In spite of the lip service which George W. Bush paid to “comprehensive immigration reform,” in the last years of his administration federal policy turned harshly anti-immigrant, and the abuses carried out by ICE, and at privatized prisons where immigrants awaiting deportation are held, shot up sharply.
A new study by the Migration Policy Institute (read a related article here) shows that resources which ICE got for the specific purpose of going after dangerous criminal immigrants were massively diverted to rounding up immigrants whose only crime was being in this country without legal authorization. ICE agents, part of the scores of enforcement teams that have been set up around the country to go after people in their homes and neighborhoods, have themselves complained about being given quotas of immigrants to round up.
The Migration Policy Institute points out that such quotas encourage agents to seek easy targets rather than going after dangerous people. So they round up people on the street, at bus stops, even coming out of medical care facilities.
This will get us nowhere. Rather, we should convince the Obama administration to take the following immediate steps:
*Cancel the quota system and direct all ICE resources to going after dangerous felons, drug smugglers and terrorists.
*Stop workplace and neighborhood immigration raids until comprehensive immigration reform can be crafted (this demand for a moratorium on raids is shared by many groups supporting immigrants’ rights). At the same time, increase workplace enforcement of labor laws, especially laws regarding child labor, wages and hours, and occupational health and safety. Unscrupulous employers only favor undocumented immigrants over other workers because they think that with terrorized immigrants – terrorized by the government’s own enforcement policies – they can get away with other kinds of labor law violations.
*Withdraw the draconian new rules for Social Security 'no-match' letters proposed by Bush’s Secretary of Homeland Security, Michael Chertoff, which are currently held up in federal court by an AFL-CIO lawsuit that alleges the rules will lead to the firing of workers who are legally here.

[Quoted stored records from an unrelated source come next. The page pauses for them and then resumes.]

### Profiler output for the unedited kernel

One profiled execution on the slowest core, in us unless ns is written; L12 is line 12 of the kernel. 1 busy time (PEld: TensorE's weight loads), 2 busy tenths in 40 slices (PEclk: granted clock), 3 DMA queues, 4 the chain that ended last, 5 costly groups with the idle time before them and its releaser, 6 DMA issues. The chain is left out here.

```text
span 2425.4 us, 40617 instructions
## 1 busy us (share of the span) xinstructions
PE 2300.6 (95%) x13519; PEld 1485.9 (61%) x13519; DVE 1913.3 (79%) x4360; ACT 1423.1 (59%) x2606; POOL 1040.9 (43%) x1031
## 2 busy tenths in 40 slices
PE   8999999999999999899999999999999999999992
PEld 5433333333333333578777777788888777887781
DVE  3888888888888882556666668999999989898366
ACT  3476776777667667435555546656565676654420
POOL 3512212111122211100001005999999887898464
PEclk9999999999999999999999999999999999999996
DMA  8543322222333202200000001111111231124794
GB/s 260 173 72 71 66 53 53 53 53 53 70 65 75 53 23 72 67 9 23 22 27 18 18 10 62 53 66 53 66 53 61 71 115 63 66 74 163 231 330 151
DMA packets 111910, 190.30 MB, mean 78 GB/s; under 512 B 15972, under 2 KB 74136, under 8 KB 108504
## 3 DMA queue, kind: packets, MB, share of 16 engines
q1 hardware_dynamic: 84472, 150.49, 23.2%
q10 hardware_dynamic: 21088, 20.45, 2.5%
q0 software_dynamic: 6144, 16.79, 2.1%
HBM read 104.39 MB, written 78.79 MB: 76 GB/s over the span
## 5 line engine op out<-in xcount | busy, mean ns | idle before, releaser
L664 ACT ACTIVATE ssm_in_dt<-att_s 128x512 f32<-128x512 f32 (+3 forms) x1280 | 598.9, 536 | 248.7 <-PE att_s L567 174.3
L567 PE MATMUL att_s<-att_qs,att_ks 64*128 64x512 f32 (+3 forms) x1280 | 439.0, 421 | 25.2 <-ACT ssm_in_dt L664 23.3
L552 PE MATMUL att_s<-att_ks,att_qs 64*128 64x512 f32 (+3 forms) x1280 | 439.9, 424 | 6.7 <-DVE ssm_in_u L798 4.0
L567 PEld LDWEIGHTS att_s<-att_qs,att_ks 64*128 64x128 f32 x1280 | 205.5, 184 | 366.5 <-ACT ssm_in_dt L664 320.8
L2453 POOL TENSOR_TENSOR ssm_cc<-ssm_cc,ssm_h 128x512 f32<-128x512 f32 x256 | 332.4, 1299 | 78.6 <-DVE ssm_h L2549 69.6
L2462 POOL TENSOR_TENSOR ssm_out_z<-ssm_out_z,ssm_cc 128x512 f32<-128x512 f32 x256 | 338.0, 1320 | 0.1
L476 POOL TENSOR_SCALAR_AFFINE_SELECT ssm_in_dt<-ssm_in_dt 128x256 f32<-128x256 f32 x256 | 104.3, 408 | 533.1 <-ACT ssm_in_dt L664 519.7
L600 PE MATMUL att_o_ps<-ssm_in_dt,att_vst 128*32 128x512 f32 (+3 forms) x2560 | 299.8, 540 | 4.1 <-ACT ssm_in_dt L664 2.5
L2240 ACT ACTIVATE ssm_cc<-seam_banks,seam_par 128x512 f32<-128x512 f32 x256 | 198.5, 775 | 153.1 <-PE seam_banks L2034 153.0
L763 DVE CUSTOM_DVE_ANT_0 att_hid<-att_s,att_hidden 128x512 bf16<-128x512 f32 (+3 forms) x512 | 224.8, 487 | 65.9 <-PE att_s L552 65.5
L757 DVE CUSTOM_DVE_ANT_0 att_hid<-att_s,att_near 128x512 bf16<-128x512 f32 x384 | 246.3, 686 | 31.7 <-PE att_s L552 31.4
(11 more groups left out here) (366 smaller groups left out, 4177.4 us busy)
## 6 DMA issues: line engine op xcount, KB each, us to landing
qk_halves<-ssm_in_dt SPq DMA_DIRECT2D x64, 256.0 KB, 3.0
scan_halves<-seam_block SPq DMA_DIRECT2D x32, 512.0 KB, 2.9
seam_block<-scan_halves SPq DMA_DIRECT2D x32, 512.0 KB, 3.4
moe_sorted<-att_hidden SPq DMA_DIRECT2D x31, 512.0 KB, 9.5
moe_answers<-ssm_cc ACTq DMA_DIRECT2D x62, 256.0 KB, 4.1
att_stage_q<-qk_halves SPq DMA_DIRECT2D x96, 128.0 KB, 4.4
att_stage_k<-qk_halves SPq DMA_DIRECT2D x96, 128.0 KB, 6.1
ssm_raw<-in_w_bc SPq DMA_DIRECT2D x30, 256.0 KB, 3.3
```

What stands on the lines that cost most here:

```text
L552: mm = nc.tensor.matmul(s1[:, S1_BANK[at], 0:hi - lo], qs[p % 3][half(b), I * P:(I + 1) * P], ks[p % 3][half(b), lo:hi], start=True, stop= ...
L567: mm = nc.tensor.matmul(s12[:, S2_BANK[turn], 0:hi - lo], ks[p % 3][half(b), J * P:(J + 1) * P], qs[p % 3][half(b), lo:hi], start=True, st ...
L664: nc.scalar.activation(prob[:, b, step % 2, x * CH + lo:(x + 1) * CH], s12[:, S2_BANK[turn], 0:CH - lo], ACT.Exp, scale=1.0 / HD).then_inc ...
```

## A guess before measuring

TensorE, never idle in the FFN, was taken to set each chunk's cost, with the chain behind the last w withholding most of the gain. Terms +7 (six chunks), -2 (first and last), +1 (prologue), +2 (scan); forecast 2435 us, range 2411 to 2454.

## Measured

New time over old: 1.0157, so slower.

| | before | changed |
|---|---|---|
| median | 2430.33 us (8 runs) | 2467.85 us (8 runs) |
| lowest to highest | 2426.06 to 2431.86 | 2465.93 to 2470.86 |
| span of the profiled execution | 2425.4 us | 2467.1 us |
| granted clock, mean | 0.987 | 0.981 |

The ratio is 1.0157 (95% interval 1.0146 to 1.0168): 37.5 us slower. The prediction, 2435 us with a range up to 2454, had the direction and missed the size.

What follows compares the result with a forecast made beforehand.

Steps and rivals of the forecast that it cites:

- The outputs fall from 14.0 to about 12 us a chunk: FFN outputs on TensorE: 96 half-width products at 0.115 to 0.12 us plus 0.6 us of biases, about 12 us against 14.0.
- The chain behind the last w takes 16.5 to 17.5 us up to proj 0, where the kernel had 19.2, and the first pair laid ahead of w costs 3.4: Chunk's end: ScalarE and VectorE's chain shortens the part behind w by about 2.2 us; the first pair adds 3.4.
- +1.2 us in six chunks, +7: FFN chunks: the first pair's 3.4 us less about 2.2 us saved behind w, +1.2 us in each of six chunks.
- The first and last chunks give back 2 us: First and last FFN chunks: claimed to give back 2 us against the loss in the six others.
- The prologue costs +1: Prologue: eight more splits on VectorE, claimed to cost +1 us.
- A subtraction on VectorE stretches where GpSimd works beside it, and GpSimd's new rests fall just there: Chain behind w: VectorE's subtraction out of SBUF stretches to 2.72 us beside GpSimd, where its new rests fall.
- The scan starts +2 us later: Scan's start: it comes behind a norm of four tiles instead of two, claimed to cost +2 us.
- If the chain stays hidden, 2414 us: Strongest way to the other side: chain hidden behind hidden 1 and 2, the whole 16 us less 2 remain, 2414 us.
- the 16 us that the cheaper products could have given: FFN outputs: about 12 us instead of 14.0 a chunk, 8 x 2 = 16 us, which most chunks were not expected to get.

For the same reason, withdraw plans to make E-Verify (an automated check of federal records) mandatory for employers.
*Repeal 1996 legislation that took away the discretionary authority of immigration judges to give people facing deportation a break based on the probable impact on their US citizen spouses and minor children. US Representative Jose Serrano (D-NY), has introduced legislation that would party accomplish this (HR 182). This bill should be publicized and supported.
*Get back to crafting comprehensive immigration reform legislation, entailing a humane, fair and practical program of legalization. The need for this has been increased and not decreased by the current financial and economic crisis.
*And last but not least, we need to understand that mass labor migration, which goes on all over the world, is largely the product of neo-liberal trade and economic policies aggressively promoted and imposed on the poorer countries of the world by our own corporate and government leaders, as well as those of other wealthy countries. Those policies need to be replaced by a respectful process of cooperation with our neighbors. We need policies that set realistic goals for legal immigration based on an understanding of the real trends in labor migration, and we need to avoid the guest worker programs so dear to the heart of the US Chamber of Commerce.